I have to wonder if there might be something fishy about your testing solutions and they are giving you false readings.
I’m not sure about my tests. The nitrite one gave me 0 in readings for quite some time, until they gradually started to rise (at the beginning of the cycle, around week 2).
I used the nitrate test on my tap water, which showed 0 mg/L, so both tests are ‘capable’ of showing a 0 result. Is there any other way to figure out if my tests are faulty?

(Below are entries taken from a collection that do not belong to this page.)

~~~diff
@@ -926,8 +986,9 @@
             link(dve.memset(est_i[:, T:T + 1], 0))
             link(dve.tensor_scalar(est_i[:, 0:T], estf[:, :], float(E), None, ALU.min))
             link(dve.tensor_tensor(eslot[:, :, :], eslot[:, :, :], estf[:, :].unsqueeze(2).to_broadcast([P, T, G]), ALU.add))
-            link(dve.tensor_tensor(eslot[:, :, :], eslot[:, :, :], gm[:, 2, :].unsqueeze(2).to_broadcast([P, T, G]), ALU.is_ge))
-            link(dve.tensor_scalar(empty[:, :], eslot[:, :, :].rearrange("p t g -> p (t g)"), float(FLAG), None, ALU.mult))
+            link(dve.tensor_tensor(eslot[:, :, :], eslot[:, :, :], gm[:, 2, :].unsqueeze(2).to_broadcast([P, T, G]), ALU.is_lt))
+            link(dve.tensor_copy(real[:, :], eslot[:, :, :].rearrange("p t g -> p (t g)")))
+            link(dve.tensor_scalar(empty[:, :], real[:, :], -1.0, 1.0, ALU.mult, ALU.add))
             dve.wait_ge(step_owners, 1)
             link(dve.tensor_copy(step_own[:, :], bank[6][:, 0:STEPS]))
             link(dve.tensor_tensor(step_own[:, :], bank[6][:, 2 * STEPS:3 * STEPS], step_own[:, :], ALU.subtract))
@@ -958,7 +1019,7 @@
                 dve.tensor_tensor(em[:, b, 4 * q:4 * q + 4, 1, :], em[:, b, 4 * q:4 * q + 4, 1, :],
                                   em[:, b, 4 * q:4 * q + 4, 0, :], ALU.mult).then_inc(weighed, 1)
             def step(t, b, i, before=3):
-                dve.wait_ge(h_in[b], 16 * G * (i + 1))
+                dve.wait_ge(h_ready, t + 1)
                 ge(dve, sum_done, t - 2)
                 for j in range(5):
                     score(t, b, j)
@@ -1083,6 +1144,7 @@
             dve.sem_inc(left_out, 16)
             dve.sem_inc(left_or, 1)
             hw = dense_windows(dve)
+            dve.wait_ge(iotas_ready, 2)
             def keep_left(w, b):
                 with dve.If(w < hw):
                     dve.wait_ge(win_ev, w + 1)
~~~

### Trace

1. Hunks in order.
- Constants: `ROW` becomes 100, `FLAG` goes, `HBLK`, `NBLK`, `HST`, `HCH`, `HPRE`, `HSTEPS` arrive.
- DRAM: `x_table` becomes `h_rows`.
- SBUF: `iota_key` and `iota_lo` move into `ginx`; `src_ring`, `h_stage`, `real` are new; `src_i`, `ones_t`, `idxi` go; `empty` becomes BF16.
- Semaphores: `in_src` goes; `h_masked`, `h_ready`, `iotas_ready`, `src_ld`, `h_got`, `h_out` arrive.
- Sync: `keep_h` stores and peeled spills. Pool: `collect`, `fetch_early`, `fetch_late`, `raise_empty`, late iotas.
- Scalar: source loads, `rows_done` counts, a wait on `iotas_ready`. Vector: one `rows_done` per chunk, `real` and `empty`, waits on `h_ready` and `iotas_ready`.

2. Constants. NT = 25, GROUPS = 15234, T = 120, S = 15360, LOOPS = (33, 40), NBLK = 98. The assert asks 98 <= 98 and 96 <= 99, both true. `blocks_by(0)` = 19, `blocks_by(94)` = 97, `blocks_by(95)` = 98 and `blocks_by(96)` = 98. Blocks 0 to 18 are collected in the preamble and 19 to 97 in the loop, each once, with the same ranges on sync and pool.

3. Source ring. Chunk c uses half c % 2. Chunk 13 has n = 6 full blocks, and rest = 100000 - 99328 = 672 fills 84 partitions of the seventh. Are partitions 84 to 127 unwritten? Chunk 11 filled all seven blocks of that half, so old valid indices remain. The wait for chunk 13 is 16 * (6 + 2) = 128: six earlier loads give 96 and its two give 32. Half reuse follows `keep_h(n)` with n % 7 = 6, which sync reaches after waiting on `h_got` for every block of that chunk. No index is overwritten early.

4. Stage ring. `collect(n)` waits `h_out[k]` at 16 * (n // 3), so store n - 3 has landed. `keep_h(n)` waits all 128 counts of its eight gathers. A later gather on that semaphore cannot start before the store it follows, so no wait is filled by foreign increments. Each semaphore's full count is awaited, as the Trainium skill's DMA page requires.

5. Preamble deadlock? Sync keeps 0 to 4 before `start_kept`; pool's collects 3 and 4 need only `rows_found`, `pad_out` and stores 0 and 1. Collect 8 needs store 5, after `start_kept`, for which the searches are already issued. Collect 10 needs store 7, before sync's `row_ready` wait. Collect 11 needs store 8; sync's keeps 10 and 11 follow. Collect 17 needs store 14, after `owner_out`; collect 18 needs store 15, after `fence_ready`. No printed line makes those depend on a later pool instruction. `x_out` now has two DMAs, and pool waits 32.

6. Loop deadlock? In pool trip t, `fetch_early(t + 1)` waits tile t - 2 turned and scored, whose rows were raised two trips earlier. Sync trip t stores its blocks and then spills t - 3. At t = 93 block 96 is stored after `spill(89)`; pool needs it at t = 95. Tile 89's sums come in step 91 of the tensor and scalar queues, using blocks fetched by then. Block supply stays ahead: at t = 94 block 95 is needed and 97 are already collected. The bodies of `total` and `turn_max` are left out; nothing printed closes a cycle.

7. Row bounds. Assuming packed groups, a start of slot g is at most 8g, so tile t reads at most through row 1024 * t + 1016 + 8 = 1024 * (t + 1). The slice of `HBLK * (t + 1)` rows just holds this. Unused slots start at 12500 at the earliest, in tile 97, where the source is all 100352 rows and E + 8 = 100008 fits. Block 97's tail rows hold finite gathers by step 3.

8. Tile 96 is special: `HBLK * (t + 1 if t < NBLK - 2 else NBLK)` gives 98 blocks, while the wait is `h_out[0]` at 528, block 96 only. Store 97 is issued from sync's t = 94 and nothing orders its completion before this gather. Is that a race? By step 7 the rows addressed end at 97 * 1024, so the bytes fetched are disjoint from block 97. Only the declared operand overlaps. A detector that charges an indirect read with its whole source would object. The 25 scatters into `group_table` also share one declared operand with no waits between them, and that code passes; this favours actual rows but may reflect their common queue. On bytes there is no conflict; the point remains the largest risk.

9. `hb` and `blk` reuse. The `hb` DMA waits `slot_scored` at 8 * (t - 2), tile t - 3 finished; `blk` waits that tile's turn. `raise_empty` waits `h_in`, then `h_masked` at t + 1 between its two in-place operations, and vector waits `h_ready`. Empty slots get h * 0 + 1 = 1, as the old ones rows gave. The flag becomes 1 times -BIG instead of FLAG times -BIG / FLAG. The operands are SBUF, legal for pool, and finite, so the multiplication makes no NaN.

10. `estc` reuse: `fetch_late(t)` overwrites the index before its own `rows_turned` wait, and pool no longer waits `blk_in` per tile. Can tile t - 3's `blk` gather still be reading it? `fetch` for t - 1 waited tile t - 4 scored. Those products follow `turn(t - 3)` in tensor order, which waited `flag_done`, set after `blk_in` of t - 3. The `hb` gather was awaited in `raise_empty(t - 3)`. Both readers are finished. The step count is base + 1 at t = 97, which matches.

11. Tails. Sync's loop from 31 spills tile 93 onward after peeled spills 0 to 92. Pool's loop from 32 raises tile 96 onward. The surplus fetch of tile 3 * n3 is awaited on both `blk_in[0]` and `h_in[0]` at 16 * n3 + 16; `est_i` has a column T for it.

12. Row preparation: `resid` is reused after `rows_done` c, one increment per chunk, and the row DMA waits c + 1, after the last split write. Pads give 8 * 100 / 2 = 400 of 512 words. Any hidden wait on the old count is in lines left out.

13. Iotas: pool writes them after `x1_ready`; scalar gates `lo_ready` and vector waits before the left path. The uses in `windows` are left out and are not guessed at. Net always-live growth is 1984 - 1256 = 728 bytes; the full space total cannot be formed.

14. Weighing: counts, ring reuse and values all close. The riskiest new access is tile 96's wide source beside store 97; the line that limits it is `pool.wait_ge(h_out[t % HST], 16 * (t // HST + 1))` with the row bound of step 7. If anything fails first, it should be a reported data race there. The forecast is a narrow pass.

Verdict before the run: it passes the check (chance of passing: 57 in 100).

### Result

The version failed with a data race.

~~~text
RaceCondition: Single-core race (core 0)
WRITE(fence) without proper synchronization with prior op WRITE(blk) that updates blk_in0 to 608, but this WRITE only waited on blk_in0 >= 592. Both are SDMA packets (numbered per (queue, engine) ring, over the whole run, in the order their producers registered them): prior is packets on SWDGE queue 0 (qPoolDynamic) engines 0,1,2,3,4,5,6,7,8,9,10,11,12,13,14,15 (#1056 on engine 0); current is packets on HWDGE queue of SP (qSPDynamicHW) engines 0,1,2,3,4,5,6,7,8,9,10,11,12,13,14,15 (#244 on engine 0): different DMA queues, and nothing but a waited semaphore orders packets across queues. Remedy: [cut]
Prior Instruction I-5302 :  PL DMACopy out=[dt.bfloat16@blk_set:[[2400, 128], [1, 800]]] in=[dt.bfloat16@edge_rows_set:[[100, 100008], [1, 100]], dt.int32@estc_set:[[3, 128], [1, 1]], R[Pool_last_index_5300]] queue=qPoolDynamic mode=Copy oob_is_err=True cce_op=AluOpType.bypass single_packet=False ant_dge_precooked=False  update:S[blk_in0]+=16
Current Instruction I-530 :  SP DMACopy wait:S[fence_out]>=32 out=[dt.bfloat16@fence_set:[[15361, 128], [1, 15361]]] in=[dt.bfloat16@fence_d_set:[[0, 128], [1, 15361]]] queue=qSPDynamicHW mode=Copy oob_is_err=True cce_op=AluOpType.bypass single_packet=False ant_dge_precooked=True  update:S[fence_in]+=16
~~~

I thought that such high spikes were weird too, as I couldn’t figure out where the spikes were coming from. I do add 1 mg/L of ammonia after each water change though, when the test showed 0 before the WC.

I don’t have any friends in the hobby, so I can’t test my water with anything but the tests I own myself. I can’t easily get some new dropping tests, because they’re 11-18 euros each to get, with ammonia and nitrate being the most expensive, but if that’s the only way...
The only other option I have are test strips, which showed me 0 for both nitrites and nitrates for a while, but those strips also test off the charts high values now.
 
mattgirl
  • #4
You say you add ammonia when you do water changes. Is that the only time you add it?

I wish I knew if there was a way to know for sure whether or not your tests are giving you a false reading. Getting readings this high with so little ammonia being processed just isn't making any kind of sense to me. Since both test strips and liquid tests are basically telling you the same thing it stands to reason that they are telling you the truth.

I may have asked this before but just in case I haven't. Are you adding anything other than ammonia and possibly a water conditioner when you do a water change? If you are using a water conditioner which one are you using?

You said you are running a HOB filter on this tank. What kind of media are you running in it? You also said the only thing in this tank is substrate and one plant. What kind of substrate is in there? There are some substrates that leach ammonia for a while. If a lot of ammonia is coming from yours it would partially explain the high levels of nitrites and nitrates. Although your nitrites should have dropped by now.

If you are still doing water changes every other day or so I would stop doing so since it doesn't seem to be helping.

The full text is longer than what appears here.